Scholarship was producing new translated texts for study, historical
interpretations were moving beyond the old paradigms, and Daoist studies were
moving increasingly away from a simplistic interpretation of a few classic
texts.
[57]
Increasingly, Daoism was differentiated from western models of mysticism and
spirituality in an attempt to elucidate its unique cultural and historical
aspects. The “immanent” aspects of Daoist spirituality were
emphasized in contrast to Christian “transcendence” and the
religious and magical aspects of Daoism were increasingly regarded as normative
features of the religious traditions--there was no true split between
“philosophical and religious” Daoism.
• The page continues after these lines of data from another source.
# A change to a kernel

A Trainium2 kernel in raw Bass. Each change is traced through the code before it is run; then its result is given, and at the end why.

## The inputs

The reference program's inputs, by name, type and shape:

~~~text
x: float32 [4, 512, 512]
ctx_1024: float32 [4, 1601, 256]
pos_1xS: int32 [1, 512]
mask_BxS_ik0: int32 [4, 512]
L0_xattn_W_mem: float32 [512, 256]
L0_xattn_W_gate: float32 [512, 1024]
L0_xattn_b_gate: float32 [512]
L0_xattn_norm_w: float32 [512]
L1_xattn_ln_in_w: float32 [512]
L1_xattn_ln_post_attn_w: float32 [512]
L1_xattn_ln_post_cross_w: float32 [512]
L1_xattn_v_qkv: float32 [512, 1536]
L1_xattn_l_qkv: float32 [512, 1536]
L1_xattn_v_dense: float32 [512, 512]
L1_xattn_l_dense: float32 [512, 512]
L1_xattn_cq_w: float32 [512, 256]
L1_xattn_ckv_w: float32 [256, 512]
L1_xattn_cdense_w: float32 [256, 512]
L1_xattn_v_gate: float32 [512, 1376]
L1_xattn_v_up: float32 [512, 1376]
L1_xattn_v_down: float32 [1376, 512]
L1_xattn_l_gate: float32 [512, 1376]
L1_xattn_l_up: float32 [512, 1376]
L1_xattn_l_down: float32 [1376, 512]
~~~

Instead there was only an
increasing complexity and interweaving of diverse sources, as more ethnography
was published and more texts from the Daozang have become accessible.
[58]
Starting in the 1970s, American-Chinese authors also began to publish
translations on Daoism, beyond the normative texts, such as Lu K‘uan
Yü’s (Charles Luk) The Secrets of Chinese Meditation (1964)
and his more influential Taoist Yoga: Alchemy and Immortality (1970)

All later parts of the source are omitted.